I have a set of UK postcodes which need to be reformatted. They are made up of an incode and an outcode, where incode is of the form 'number letter letter' e.g. 2DB and the outcode is a combination of between 2 and 4 letters and numbers e.g.
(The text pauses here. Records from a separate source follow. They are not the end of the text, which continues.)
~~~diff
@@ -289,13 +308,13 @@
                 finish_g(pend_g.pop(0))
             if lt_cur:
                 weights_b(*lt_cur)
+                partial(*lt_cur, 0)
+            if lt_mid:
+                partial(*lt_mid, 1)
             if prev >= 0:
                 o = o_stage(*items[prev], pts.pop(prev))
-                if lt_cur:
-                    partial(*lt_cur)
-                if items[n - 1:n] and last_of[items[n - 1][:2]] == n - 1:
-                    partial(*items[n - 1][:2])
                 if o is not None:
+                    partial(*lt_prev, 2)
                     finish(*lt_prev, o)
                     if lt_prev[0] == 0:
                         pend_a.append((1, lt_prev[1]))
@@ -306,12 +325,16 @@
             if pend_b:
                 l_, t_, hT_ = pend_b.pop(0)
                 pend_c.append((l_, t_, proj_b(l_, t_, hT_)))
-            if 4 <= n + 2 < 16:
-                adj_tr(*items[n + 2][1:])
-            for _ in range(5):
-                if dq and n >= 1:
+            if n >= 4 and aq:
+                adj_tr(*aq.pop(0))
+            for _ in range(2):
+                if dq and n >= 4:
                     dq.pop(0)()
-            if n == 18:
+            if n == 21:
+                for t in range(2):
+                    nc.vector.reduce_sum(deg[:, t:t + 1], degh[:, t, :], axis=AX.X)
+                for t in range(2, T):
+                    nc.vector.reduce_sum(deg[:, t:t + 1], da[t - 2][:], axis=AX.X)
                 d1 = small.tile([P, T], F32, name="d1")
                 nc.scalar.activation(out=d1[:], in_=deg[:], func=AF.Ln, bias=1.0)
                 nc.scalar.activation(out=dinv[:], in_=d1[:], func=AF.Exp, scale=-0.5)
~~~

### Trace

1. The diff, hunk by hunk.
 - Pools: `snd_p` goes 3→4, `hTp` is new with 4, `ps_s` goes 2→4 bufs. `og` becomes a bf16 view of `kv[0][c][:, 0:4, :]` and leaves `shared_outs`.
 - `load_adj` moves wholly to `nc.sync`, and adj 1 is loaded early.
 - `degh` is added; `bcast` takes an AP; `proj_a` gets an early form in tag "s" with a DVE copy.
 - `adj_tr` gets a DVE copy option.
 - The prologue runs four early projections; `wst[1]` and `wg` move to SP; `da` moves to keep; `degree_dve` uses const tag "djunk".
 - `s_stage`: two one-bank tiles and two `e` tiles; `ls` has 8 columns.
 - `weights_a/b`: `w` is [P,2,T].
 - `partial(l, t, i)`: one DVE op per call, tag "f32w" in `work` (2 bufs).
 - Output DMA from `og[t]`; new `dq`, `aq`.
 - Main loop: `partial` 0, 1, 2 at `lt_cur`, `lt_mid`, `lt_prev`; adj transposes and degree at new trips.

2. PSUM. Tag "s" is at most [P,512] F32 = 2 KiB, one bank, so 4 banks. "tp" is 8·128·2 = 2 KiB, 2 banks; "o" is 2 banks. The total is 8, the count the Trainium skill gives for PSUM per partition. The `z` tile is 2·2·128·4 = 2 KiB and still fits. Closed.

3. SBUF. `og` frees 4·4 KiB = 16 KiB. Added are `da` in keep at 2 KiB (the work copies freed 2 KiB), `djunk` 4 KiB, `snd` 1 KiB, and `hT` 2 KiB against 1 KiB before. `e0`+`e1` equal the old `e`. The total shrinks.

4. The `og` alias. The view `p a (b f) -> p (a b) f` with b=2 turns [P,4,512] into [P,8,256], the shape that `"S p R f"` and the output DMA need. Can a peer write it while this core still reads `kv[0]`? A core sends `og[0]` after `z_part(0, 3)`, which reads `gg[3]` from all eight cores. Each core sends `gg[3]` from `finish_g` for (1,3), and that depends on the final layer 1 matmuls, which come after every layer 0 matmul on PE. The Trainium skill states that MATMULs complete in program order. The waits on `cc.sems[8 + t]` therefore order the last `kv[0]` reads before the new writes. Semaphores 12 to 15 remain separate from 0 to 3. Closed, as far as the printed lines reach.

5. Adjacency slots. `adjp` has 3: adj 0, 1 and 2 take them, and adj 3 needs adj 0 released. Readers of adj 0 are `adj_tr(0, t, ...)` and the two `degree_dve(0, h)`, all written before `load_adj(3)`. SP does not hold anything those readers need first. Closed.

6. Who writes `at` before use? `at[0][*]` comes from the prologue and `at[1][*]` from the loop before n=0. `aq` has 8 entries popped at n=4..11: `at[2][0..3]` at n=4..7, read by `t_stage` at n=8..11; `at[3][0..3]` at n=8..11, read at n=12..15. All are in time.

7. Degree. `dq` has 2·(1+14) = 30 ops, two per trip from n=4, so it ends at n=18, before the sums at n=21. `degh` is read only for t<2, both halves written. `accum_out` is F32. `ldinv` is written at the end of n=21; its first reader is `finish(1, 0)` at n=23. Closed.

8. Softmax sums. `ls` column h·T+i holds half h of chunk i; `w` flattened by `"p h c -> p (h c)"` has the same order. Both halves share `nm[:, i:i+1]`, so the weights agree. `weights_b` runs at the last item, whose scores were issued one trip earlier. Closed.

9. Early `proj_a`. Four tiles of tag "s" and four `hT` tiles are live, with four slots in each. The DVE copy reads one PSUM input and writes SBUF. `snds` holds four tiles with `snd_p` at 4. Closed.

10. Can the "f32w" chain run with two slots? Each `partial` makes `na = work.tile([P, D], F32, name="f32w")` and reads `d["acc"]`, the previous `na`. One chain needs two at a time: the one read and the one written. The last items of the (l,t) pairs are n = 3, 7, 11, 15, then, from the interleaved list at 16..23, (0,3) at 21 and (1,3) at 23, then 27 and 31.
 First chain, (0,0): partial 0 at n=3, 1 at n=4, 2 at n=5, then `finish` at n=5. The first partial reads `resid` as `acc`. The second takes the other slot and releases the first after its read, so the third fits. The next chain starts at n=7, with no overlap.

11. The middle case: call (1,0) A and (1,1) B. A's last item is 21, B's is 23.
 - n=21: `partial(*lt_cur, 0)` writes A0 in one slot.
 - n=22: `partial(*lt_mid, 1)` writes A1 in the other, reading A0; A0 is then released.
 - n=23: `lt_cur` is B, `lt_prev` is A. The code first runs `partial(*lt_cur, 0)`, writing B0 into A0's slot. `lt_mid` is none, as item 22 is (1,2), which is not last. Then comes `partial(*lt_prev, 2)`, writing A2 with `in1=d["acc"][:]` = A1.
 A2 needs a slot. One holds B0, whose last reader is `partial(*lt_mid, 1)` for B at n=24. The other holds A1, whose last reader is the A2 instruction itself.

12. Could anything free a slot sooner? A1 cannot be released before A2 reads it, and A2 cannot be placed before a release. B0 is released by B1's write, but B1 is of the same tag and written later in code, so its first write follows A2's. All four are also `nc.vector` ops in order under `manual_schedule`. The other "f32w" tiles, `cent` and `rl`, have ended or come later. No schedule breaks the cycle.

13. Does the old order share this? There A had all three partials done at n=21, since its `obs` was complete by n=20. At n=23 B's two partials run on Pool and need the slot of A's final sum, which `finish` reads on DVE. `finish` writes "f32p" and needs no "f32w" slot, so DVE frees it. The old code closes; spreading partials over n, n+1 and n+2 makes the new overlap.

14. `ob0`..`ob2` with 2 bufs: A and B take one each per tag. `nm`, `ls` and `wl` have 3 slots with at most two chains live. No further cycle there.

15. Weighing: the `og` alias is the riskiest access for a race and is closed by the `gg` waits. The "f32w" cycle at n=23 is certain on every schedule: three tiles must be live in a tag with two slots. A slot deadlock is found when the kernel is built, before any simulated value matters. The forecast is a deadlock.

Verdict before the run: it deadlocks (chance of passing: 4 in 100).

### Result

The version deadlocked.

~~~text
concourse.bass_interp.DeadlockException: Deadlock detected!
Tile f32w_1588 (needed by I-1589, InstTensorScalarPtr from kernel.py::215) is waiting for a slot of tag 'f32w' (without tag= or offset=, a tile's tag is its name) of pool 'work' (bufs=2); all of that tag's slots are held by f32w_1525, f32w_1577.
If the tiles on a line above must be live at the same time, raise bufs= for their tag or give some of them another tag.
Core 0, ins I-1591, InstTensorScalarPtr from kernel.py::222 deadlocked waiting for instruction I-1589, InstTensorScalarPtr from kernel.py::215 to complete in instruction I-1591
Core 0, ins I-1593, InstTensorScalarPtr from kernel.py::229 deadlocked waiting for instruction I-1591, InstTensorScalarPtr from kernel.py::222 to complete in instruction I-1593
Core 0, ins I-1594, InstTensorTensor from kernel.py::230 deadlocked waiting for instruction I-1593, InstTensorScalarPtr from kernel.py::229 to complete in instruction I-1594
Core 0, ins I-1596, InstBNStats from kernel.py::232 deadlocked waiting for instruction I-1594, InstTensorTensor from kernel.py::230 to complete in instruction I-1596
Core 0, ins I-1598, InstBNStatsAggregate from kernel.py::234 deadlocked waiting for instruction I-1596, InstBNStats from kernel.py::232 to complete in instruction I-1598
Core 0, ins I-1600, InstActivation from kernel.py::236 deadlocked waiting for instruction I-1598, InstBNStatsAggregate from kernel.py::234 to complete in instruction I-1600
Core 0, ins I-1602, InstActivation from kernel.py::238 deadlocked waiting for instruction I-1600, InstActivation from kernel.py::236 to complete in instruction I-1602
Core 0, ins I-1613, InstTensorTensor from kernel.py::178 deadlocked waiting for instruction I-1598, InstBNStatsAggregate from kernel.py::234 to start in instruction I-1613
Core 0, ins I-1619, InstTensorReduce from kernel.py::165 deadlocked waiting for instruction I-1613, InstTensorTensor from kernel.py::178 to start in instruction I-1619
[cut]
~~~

NW1 or SW10 or EC1A
Currently there is one space between the incode and outcode, but I need to reformat these so that the full postcode is 7 characters long e.g: ('-' stands for space)
Data:
df <- data.frame("postcode"=c("NW1 2DB","SW10 9NH","E1 6QL"))
df
# postcode
# 1 NW1 2DB
# 2 SW10 9NH
# 3 E1 6QL
I have written a regex string to separate the outcode and incode, but couldn't find a way to add a variable number of spaces between them (this example just creates two spaces between outcode and incode).
require(dplyr)
df <- df %>% mutate(postcode_2sp = gsub('?(\\S+)\\s*?(\\d\\w{2})$','\\1 \\2', postcode)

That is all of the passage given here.